EC: Andrew started following the news pieces about five years ago and then began sending them to me. Once we began to look into this upsetting subject seriously, it became pretty obvious that this was an area where we felt we could contribute something. When we saw Giovanni’s initial sketches we were hooked. We felt that a graphic novel was the way to go because that was our strength as a team and it would be a medium through which to reach a lot of comic readers who wouldn’t normally be interacting with this subject matter.
AD: The idea for Illegal grew from reading small reports in the press no bigger than the size of a postage stamp. I remember reading them and then passing them to Eoin. We waiting for the follow up stories but they never came. This was four years ago, so the book has been a labor of love for all of us for quite a while.
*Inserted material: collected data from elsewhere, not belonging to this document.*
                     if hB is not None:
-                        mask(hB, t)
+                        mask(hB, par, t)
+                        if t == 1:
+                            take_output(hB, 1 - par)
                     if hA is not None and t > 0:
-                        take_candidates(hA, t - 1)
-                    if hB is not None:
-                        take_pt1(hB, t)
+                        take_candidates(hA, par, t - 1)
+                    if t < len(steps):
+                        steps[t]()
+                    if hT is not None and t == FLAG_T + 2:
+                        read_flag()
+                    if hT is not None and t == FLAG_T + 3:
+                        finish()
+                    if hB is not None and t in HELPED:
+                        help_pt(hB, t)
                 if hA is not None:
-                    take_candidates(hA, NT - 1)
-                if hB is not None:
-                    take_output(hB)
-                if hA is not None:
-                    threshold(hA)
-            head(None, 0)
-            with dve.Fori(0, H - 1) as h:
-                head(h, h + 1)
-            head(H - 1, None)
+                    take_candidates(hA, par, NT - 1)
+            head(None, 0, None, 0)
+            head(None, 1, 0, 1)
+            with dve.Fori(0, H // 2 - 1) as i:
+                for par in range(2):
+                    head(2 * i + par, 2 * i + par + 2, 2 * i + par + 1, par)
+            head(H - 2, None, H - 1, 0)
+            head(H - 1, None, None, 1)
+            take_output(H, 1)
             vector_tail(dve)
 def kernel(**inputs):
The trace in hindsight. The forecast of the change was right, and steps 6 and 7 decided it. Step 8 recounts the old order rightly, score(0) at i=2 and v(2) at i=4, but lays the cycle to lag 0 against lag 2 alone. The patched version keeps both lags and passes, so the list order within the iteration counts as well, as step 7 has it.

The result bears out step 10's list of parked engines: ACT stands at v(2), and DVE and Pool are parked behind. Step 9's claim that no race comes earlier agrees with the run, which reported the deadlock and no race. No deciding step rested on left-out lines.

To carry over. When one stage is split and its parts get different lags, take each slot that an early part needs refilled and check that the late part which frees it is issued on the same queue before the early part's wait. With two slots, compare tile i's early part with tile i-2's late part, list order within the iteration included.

There’s a five page piece at the end of the book that adapts a refugee’s own words to a “visual interview” format. How much of the main story of Illegal is based on actual events or people? What kind of research was involved?
EC: We did more research for Illegal than any previous work as we wanted to be certain it was accurate. Andrew interviewed migrants from two London groups and we put their various stories together into one narrative. I had lived in North Africa for two years and so was able to weave in background and detail from his travels. I think it is true to say that everything on the page happened in real life, though not all to the same person.
AD: Everything in Illegal is true. Every single incident happened to someone—usually, many people. The piece of comics journalism at the end of the book is there because we just wanted to reinforce to readers that this was a real situation and these were real events happening to thousands of real people.
Featuring a narrator who’s a young boy himself, Illegal deals with traumatic events in a way that’s sensitive to young readers. Was it difficult to find the right balance of mature, adult themes versus keeping a young-reader mindset?
EC: In Illegal we needed to tread the fine line of trauma and sensitivity. Both are vital for the book to succeed narratively. We did not want to shy away from the realities but we also wanted to tell an entertaining story that ensured our readers would keep going to the end. I think our sixty years combined experience in telling children’s stories was put to the test in this one and hopefully we succeeded in creating something compelling but also realistic.
Eoin Colfe, Andrew Donkin, and Giovanni Rigano
What was the process/logistics of writing like? You’ve worked together before on the Artemis Fowl graphic novels, but how did you collaborate on this book?
EC: We have been working as a unit for a long time and we have long since established our system of cooperation, which usually consists of phone calls, emails, and Facetimes, but for this book we needed to take it up a gear and do much more face to face—so Andrew and I organised work days in Dublin and London where we could sit down for a few days and work through the story. On previous books we had established source material but for Illegal the source material was the unfolding tragedy in the Mediterranean which changed daily.
AD: We keep working together because we enjoy it so much. Luckily it seems that our readers do too.
What’s in store for the Colfer/Donkin team in the future? Any more Artemis Fowl adaptations, or will you be considering other projects?
EC: The Illegal team have already begun work on the next project. We can’t say too much about it at the moment but it will be closer to Illegal than Artemis Fowl. There are many issues on planet Earth that we are unhappy about. We feel that we are in a unique position to deal with them in a non-preachy, entertaining but still responsible way.
AD: We’ve been really surprised and delighted by the reaction to Illegal. The most rewarding reactions have been from people who are survivors of that journey being pleased that someone has told their story so that other people can read it and maybe understand a bit more about what they’ve been through to get to where they are today. We have our next project underway, but if I say anymore than that I’m gonna get in heaps of trouble.